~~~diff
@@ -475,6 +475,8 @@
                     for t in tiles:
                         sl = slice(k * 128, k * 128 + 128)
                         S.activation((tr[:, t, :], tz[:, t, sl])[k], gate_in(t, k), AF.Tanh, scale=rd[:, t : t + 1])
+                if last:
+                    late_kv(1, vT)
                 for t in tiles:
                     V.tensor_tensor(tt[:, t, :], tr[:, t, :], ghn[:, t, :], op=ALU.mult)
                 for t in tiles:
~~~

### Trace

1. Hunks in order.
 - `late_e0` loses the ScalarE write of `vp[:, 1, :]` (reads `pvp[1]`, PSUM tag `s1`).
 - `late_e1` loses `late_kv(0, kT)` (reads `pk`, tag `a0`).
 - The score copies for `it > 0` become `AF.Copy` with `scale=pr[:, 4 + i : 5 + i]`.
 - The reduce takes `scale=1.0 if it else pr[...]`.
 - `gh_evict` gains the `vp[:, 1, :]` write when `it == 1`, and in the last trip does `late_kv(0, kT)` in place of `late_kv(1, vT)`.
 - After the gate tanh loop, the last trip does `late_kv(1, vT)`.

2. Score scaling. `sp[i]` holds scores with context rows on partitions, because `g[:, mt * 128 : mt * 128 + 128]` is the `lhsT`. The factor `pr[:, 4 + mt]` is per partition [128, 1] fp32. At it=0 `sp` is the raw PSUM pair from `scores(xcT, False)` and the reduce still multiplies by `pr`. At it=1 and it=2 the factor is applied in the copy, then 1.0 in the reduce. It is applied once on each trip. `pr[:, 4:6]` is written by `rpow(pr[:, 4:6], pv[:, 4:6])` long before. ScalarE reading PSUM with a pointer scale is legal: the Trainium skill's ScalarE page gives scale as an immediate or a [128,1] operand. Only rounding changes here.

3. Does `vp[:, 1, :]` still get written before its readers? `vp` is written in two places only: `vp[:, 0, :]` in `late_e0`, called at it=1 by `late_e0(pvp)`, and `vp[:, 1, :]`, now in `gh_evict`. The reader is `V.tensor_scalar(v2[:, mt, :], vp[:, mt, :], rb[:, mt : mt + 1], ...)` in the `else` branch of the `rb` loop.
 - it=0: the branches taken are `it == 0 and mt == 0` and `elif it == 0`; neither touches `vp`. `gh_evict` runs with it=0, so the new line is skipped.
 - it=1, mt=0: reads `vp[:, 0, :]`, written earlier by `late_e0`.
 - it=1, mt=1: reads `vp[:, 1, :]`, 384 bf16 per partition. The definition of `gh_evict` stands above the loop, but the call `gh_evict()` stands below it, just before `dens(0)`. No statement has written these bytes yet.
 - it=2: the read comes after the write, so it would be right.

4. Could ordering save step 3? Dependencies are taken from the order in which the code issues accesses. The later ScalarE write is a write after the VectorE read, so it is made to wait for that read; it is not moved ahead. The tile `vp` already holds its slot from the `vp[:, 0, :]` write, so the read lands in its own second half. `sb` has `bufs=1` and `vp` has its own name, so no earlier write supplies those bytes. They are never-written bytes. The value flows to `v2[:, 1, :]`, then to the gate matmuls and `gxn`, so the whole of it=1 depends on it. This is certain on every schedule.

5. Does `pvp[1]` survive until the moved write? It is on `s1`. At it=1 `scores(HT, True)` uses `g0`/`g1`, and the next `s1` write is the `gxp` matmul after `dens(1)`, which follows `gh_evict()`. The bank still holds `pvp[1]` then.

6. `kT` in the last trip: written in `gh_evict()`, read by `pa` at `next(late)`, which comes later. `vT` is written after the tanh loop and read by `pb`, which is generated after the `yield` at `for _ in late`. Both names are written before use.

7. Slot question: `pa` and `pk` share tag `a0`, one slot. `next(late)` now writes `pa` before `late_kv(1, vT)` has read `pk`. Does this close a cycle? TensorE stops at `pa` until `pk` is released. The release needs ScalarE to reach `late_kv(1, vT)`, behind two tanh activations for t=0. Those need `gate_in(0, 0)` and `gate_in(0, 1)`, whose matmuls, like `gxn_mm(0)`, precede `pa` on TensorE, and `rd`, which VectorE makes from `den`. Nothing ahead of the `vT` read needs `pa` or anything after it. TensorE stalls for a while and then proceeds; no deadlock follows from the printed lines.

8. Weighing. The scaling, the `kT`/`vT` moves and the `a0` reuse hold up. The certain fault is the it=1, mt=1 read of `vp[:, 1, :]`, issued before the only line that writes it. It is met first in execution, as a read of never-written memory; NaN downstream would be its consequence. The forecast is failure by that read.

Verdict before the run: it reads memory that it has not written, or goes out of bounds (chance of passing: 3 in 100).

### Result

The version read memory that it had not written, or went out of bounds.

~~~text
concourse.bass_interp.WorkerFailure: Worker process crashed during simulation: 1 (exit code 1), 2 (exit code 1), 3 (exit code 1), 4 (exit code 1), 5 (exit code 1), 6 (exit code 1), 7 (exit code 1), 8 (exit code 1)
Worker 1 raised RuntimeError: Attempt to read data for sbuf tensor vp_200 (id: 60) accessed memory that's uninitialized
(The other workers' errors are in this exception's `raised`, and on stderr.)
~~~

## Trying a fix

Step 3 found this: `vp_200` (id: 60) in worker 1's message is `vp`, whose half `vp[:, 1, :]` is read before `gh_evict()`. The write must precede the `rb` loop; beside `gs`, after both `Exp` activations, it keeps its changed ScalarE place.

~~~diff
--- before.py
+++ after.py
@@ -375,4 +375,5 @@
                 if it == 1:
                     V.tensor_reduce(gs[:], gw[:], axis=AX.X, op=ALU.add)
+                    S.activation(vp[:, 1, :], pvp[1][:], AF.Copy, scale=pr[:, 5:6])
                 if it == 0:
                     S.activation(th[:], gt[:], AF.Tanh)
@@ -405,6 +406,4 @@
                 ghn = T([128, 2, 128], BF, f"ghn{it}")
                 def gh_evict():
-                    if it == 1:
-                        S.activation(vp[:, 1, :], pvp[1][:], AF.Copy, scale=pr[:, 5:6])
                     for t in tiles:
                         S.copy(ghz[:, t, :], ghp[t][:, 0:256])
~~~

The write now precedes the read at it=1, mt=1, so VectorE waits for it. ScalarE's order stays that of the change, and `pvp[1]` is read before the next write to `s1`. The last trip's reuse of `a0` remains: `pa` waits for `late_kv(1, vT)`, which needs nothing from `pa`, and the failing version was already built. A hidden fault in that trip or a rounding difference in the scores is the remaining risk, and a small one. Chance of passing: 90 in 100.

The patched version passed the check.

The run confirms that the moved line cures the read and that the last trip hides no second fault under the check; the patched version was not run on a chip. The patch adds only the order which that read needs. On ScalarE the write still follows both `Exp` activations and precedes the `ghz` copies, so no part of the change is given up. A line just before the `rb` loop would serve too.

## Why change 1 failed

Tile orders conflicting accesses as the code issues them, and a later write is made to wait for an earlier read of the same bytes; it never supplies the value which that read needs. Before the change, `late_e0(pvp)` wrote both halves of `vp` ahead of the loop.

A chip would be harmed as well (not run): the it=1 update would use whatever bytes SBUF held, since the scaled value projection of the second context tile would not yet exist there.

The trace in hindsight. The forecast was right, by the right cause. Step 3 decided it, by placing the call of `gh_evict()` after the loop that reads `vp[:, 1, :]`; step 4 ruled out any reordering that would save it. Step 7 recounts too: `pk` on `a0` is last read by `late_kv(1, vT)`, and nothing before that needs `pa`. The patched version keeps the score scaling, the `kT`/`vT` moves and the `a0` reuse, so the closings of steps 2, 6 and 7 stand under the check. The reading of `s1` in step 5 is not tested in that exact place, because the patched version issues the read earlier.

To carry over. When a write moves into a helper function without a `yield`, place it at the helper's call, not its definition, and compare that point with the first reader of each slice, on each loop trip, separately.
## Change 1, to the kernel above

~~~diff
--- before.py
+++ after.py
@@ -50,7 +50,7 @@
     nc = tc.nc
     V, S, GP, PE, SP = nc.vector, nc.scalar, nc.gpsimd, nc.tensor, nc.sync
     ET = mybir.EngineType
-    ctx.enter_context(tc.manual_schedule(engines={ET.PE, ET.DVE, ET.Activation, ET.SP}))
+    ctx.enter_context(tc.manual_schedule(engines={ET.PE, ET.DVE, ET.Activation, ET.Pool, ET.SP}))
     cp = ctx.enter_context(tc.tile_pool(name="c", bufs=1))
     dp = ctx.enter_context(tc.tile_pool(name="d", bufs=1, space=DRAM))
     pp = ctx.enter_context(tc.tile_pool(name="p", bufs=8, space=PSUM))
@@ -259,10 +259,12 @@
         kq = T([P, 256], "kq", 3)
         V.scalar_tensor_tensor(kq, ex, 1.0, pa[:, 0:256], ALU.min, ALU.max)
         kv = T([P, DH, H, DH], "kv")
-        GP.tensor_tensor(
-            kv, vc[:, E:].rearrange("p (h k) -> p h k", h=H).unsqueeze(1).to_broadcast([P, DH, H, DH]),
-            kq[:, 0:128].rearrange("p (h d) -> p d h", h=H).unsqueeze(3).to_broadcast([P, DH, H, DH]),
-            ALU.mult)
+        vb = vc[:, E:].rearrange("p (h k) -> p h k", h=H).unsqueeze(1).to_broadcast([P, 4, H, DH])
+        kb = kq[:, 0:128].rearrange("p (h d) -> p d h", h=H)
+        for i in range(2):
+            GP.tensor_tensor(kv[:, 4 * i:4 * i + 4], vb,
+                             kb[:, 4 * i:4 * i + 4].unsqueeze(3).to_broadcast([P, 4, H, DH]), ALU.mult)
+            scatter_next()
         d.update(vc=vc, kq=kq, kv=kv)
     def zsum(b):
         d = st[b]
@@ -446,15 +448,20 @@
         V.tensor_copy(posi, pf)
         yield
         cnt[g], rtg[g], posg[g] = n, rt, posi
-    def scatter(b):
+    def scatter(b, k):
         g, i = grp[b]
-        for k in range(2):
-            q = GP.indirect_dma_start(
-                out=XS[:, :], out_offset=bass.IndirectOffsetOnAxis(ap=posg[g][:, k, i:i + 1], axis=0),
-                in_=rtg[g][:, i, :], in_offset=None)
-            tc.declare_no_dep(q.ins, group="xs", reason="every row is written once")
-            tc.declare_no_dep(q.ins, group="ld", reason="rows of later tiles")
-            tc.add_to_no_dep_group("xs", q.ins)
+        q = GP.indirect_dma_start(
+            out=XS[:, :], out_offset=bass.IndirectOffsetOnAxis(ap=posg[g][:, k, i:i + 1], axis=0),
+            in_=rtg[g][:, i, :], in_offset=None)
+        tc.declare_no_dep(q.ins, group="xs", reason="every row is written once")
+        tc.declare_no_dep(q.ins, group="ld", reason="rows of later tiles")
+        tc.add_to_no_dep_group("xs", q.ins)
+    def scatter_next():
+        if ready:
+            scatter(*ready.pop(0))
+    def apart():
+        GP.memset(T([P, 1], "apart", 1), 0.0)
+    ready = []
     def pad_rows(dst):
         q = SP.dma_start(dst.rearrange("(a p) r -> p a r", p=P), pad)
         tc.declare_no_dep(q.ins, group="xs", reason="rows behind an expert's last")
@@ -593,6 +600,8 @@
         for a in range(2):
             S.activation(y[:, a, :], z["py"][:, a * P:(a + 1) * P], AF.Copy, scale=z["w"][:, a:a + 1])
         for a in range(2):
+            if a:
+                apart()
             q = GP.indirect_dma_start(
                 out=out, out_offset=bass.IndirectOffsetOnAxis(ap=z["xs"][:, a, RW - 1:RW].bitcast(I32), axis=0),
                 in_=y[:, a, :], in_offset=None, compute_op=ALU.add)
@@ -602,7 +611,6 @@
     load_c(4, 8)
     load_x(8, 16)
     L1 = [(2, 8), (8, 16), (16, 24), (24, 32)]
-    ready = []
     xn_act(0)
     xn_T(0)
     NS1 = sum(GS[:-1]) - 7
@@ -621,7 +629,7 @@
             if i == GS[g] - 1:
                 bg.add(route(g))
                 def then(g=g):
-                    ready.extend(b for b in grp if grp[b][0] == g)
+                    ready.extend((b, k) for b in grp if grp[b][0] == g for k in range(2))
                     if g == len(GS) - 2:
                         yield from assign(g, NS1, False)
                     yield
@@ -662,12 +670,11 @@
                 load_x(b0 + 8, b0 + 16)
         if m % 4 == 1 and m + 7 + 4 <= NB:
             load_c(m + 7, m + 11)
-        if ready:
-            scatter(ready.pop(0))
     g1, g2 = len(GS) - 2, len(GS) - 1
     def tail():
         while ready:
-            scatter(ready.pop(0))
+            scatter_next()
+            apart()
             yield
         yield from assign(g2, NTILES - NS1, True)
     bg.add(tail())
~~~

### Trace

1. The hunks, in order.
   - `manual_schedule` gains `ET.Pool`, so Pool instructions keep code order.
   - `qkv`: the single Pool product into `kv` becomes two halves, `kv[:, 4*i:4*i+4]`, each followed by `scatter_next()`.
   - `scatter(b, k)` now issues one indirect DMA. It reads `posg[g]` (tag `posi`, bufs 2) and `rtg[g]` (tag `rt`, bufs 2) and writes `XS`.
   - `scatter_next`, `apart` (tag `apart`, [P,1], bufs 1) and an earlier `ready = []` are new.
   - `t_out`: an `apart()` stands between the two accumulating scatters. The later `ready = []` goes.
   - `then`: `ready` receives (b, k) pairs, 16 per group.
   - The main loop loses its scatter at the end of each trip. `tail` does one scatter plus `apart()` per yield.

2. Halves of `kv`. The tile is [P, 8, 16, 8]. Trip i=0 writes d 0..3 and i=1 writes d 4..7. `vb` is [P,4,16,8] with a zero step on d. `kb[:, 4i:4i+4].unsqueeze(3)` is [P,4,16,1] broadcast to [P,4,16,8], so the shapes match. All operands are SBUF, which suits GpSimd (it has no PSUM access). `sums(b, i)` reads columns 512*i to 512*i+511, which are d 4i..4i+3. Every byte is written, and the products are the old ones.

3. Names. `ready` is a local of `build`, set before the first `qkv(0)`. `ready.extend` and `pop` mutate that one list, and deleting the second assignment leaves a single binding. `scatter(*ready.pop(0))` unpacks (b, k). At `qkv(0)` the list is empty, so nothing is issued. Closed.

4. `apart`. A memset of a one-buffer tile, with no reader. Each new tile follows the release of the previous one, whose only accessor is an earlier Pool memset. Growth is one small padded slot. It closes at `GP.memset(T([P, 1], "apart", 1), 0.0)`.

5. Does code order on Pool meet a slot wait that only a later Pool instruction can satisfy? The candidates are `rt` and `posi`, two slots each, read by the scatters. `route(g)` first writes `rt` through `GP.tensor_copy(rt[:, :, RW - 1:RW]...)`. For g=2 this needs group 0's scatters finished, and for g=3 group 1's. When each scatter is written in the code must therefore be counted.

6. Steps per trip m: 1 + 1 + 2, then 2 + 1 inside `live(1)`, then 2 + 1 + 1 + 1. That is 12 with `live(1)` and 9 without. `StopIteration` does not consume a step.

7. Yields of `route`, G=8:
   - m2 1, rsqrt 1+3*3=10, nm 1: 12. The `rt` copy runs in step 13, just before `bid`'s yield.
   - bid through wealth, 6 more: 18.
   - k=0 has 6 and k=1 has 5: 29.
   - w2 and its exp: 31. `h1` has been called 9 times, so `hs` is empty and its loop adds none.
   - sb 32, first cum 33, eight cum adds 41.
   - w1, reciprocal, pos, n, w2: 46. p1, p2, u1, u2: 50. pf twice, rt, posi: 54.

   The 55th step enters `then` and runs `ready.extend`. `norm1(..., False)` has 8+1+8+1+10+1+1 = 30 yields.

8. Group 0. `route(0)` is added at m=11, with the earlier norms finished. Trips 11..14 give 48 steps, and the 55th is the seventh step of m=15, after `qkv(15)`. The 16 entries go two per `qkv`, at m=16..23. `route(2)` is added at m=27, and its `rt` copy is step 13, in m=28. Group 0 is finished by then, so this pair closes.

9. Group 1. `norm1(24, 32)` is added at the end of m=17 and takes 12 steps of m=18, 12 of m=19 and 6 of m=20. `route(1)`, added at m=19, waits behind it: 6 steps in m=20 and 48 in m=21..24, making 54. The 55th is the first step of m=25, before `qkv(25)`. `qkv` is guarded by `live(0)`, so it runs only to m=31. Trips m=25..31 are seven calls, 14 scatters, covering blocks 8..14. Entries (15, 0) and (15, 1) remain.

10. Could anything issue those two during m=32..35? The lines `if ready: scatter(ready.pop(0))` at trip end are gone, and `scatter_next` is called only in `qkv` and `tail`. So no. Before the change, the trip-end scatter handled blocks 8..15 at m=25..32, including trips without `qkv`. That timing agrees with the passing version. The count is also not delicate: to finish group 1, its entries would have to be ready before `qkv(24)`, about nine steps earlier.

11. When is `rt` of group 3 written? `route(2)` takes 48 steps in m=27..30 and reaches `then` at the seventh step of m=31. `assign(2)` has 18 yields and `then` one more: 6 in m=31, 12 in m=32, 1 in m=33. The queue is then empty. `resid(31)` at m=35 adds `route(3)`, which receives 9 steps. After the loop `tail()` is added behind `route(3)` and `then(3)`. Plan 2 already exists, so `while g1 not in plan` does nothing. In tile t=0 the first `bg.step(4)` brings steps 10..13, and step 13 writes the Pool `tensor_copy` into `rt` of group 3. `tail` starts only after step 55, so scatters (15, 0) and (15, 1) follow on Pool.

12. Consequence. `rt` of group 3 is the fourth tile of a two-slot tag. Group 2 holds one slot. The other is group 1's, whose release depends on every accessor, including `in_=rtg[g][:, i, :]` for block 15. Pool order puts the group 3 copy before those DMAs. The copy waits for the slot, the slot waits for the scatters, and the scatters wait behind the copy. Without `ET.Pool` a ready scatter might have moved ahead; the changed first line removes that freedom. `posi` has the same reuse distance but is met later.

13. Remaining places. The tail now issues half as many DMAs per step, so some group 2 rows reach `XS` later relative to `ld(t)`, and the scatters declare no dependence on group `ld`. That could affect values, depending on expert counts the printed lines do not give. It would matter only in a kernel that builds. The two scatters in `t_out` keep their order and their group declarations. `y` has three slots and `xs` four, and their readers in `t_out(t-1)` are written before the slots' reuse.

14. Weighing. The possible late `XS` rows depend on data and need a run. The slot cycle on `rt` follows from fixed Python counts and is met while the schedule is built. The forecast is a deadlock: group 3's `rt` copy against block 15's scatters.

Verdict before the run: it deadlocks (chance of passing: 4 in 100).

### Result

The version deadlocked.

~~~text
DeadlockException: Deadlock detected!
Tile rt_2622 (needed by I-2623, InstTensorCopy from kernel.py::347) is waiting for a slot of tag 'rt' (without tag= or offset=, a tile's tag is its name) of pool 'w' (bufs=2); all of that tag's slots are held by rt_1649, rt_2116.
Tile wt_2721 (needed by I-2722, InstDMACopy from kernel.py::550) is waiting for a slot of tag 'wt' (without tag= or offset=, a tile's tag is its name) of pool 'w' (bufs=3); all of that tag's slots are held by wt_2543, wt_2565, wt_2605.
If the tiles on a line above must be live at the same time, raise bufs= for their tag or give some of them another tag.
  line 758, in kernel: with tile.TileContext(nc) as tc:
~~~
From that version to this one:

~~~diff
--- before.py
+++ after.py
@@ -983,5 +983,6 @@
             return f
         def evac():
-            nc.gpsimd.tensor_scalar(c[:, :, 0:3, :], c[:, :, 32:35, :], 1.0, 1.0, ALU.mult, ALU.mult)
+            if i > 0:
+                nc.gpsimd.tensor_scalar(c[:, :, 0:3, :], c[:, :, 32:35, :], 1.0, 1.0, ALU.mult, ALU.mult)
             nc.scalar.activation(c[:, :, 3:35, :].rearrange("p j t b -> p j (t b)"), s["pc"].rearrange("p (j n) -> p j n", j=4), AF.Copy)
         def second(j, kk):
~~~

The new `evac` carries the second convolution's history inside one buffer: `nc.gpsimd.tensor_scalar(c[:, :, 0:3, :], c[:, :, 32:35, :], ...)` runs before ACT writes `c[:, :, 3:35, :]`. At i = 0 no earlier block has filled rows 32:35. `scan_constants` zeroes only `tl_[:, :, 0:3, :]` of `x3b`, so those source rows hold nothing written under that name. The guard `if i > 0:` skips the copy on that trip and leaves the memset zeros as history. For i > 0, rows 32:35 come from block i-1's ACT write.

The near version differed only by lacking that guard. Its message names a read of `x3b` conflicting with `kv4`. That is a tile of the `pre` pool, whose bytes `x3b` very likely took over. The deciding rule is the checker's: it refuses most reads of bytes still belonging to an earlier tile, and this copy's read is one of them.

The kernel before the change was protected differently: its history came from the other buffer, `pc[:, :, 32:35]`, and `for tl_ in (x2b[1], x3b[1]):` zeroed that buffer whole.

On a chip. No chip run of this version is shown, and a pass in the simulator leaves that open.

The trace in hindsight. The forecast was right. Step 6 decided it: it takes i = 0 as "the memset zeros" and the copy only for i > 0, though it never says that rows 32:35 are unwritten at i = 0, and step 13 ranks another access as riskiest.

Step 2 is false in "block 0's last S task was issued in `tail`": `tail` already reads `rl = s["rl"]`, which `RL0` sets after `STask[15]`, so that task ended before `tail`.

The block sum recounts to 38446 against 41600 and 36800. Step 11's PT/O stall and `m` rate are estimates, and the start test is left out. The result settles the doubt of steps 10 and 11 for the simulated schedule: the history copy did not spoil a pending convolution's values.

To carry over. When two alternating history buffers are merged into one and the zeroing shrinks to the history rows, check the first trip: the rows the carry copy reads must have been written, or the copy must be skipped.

········

Problem requirements: Scan the listing above for the line that has "loses the ScalarE", then copy exactly from that line through the line that has "2. Score scaling.".

Response box:
 - `late_e0` loses the ScalarE write of `vp[:, 1, :]` (reads `pvp[1]`, PSUM tag `s1`).
 - `late_e1` loses `late_kv(0, kT)` (reads `pk`, tag `a0`).
 - The score copies for `it > 0` become `AF.Copy` with `scale=pr[:, 4 + i : 5 + i]`.
 - The reduce takes `scale=1.0 if it else pr[...]`.
 - `gh_evict` gains the `vp[:, 1, :]` write when `it == 1`, and in the last trip does `late_kv(0, kT)` in place of `late_kv(1, vT)`.
 - After the gate tanh loop, the last trip does `late_kv(1, vT)`.

2. Score scaling. `sp[i]` holds scores with context rows on partitions, because `g[:, mt * 128 : mt * 128 + 128]` is the `lhsT`. The factor `pr[:, 4 + mt]` is per partition [128, 1] fp32. At it=0 `sp` is the raw PSUM pair from `scores(xcT, False)` and the reduce still multiplies by `pr`. At it=1 and it=2 the factor is applied in the copy, then 1.0 in the reduce. It is applied once on each trip. `pr[:, 4:6]` is written by `rpow(pr[:, 4:6], pv[:, 4:6])` long before. ScalarE reading PSUM with a pointer scale is legal: the Trainium skill's ScalarE page gives scale as an immediate or a [128,1] operand. Only rounding changes here.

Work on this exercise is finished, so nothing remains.